Gathering several .rel to a .lib is already possible with ar rcs foo.lib a.rel b.rel c.rel or sdar rcs foo.lib a.rel b.rel c.rel, so on "rasm generating something" side, generating a .rel is highly valuable, generating a .lib maybe less important.

note: Rasm already knows to pick only modules referenced by code with IFUSED directive but it supposed to be part of Rasm assembly

I see section 5.2.5 of current rasm documentation. I would never have understood this. Even after reading your reply I'm not even sure I understand how it can fit the need.
A module possibly defines and uses many symbols. Do you mean that each module could be surrounded like below?

IFUSED <list of all symbols exported by module>
...module source code...
ENDIF

Make rasm play nice with downstream tools

rasm is currently useful to create final binaries. Ability to generate relocatable files (.rel or others) would make it useful also when generating files to be processed in any workflow.

.rel format can be thought of as a kind of "binary" (actually stored in ASCII form) that provides in a standardized format information to downstream programs (after RASM). So, you generate something like "Hello! Here are my compiled binary bytes: 65 34 0f 8e etc. To relocate thes binary bytes to final address RELOCATED (which I can't know in advance), you will need to add the 16bit value of RELOCATED to bytes 123/124, also to bytes 200/201, etc. Also, code was compiled referencing value of unknown external symbol A, you'll have to add value of A to bytes 456/457. Also, this binary data, when relocated, supply to other code symbol B which is A+0x1890 and symbol C which is constant 0xabcd". The format being independent of any assembler and relatively simple to generate.

For example, such possibility would instantly simplify integration of AT2 tracks, by removing the need to use the closed-source Disark. Just compile the generated rasm source to a .rel. That .rel joins the others (from C, asm, sprite data, music data, whatever) gathered by the linker which then makes the final binaries at addresses automatically figured out, with module automatic module pruning.

All in all, .rel output would be a great evolution to rasm!

@redbug26
Copy link

I’m also interrested by .rel output ;)

@EdouardBERGE
Copy link
Owner

hi
i'm still thinking about it, did not have time this days
i will have to install SDCC and take a look as the documentation is... ...minimalistic
thank you for your patience, this will be a cool feature :)

@fidergo-stephane-gourichon
Copy link
Author

Thanks Roudoudou for your interest!

Regarding documentation :

The doc above mentions the linker and file format in several areas, so not seeing an answer in one area means one should probably look in other areas.
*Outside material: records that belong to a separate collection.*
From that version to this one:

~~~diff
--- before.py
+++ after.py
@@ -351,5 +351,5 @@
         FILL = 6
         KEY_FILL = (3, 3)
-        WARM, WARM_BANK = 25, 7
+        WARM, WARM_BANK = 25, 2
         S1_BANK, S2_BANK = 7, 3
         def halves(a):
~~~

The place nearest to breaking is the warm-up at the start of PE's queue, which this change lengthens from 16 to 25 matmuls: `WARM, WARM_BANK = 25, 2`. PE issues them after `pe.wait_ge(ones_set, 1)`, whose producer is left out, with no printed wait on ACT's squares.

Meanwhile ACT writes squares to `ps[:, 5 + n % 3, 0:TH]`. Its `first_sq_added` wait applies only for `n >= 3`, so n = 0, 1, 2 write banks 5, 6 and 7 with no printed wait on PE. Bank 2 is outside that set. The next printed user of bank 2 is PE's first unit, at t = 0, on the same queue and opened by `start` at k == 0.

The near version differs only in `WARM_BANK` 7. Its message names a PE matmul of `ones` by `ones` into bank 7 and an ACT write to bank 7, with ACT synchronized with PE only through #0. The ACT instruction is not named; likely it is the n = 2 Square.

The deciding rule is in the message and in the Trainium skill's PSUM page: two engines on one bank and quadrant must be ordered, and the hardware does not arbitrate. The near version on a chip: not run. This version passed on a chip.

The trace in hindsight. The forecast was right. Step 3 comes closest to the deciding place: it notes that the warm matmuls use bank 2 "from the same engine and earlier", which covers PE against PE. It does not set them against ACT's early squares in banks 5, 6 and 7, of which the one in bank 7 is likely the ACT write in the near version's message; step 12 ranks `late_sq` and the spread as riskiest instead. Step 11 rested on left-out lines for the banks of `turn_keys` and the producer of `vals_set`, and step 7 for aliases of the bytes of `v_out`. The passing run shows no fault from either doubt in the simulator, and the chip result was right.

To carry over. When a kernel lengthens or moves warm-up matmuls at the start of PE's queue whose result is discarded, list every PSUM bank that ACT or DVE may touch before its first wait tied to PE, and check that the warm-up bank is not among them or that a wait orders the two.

You might like this, not directly related to .REL file format and linking, still in the general topic:

@EdouardBERGE
Copy link
Owner

After some retro-inge + doc reading, i still do not understand 100% how REL works so...
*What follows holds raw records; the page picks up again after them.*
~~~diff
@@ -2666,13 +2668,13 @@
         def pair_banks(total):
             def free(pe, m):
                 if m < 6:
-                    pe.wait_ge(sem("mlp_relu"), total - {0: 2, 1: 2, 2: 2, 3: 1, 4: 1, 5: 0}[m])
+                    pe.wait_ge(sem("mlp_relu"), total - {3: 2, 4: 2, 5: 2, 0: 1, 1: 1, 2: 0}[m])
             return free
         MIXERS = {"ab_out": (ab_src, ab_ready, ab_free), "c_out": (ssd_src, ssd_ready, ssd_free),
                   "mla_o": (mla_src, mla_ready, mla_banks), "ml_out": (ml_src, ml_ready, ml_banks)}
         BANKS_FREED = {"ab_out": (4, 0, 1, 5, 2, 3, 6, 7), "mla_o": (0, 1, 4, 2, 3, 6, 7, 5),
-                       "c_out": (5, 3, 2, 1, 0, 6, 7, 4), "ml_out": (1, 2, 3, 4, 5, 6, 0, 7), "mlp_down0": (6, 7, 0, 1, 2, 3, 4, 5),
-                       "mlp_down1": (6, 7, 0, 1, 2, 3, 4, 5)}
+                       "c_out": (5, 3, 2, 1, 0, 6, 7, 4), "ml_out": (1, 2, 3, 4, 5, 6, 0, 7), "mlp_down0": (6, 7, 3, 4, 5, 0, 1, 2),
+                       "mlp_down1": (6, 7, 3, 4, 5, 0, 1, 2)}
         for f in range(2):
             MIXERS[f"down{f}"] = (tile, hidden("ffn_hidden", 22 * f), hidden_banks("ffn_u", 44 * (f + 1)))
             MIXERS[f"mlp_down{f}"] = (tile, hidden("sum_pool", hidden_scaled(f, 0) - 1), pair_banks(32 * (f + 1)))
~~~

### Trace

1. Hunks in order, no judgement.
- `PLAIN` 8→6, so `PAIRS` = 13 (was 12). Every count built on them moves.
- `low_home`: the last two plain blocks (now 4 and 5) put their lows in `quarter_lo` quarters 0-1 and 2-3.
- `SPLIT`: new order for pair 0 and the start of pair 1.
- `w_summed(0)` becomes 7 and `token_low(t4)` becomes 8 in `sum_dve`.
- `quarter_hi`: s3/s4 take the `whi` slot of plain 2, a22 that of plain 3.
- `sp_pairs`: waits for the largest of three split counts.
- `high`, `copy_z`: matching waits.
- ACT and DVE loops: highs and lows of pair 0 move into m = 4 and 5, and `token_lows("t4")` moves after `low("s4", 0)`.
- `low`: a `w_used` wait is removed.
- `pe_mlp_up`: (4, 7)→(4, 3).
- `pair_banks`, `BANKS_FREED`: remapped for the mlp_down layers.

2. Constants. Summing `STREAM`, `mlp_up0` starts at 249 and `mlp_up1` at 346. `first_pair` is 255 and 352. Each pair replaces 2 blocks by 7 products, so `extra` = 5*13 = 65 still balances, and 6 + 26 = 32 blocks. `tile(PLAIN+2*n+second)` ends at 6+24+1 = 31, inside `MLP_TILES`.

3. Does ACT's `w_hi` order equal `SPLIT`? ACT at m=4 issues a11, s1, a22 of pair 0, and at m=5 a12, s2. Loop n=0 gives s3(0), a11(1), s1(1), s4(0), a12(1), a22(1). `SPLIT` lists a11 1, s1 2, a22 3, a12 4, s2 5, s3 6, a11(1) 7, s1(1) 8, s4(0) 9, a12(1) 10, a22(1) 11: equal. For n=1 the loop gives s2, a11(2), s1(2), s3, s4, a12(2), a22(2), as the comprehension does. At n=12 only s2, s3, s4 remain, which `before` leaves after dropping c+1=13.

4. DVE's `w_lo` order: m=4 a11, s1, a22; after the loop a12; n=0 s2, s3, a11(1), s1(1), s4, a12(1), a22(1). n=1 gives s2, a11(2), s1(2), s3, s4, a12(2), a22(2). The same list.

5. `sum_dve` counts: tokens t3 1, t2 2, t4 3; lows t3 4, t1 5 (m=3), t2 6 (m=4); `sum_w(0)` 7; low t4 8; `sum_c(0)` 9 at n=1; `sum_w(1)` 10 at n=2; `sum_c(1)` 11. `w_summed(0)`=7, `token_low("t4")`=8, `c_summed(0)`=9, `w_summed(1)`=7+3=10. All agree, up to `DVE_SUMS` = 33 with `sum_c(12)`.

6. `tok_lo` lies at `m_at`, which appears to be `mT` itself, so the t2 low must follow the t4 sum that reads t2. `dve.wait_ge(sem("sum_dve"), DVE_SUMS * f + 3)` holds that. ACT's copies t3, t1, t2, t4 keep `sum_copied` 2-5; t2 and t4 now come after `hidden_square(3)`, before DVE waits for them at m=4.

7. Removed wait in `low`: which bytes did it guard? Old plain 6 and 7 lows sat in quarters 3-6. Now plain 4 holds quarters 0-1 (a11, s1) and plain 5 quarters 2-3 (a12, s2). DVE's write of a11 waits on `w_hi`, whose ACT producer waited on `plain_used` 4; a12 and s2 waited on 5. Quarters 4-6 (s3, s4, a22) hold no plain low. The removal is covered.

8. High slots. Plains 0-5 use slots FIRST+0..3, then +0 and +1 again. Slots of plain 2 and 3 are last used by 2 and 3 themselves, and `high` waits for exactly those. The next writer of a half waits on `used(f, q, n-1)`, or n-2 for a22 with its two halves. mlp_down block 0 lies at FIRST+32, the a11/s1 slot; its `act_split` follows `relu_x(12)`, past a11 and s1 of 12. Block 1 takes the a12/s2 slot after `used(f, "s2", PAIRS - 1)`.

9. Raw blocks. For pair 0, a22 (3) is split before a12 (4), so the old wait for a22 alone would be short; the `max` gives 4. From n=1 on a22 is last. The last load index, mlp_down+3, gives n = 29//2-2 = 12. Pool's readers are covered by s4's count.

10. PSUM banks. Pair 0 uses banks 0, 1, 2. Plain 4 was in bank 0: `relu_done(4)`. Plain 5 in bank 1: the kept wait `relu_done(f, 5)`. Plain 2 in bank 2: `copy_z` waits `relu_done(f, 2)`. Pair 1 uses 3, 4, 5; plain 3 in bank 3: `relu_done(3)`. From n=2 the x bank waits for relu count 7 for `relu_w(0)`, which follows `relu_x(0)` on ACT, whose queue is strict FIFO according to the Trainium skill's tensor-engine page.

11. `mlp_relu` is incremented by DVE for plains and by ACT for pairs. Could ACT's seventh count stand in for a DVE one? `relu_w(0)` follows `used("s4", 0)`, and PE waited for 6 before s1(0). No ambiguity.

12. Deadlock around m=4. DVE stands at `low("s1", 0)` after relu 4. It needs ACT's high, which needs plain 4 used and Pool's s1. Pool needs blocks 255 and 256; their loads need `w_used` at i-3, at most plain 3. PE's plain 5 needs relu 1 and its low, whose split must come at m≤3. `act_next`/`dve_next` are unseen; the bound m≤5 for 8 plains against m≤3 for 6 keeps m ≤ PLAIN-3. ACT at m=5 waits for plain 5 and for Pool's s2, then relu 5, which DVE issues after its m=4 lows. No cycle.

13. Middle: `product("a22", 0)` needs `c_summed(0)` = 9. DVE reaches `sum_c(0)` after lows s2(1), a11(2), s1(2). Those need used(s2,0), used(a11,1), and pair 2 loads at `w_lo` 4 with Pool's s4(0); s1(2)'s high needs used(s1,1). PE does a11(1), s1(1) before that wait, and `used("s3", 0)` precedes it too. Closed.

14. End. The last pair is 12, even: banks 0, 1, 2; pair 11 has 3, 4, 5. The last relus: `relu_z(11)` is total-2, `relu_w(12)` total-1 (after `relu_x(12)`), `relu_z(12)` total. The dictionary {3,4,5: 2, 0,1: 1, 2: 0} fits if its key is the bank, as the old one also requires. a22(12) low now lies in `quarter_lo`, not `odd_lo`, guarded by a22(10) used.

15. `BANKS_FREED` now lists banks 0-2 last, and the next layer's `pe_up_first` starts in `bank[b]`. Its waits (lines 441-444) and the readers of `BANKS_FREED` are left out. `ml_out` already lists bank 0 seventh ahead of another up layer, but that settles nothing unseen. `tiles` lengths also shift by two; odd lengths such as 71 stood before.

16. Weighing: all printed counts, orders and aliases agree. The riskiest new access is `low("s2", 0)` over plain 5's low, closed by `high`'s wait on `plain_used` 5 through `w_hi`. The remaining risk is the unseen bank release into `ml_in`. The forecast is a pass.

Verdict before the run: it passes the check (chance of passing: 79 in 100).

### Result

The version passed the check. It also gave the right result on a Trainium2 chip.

I started something similar instead of being blocked ^_^

Here is a sample code

BUILDOBJ
external unevar
var_internal=50
ld hl,unevar
call unevar
ld hl,var_internal
call var_internal

lz48:defs 20:ei:ret:ei:ret:lzclose ; test relocation of external and jump relocation

ld (unevar),hl
call #1000
call #10

and here is the output

EXTERNAL UNEVAR 0x0001 2
EXTERNAL UNEVAR 0x0004 2
EXTERNAL UNEVAR 0x0017 2
RELOCATION 0x001D
LONGJUMP 0x001A ; CALL or JP outside scope
LONGJUMP 0x000A ; CALL or JP outside scope
DATA START=0x0000 LEN=0x001F
BYTE 0x21,0x00,0x00,0xCD,0x00,0x00,0x21,0x32,0x00,0xCD,0x32,0x00,0x00,0x0F,0x01,0x00
BYTE 0x40,0xFB,0xC9,0xFB,0xC9,0xFF,0x22,0x00,0x00,0xCD,0x00,0x10,0xCD,0x10,0x00

As you can see, absolute CALL/JP inside scope are tagged "RELOCATION" whereas CALL/JP outside scope are anotated LONGJUMP but not supposed to be modifie (syscall, player, ...)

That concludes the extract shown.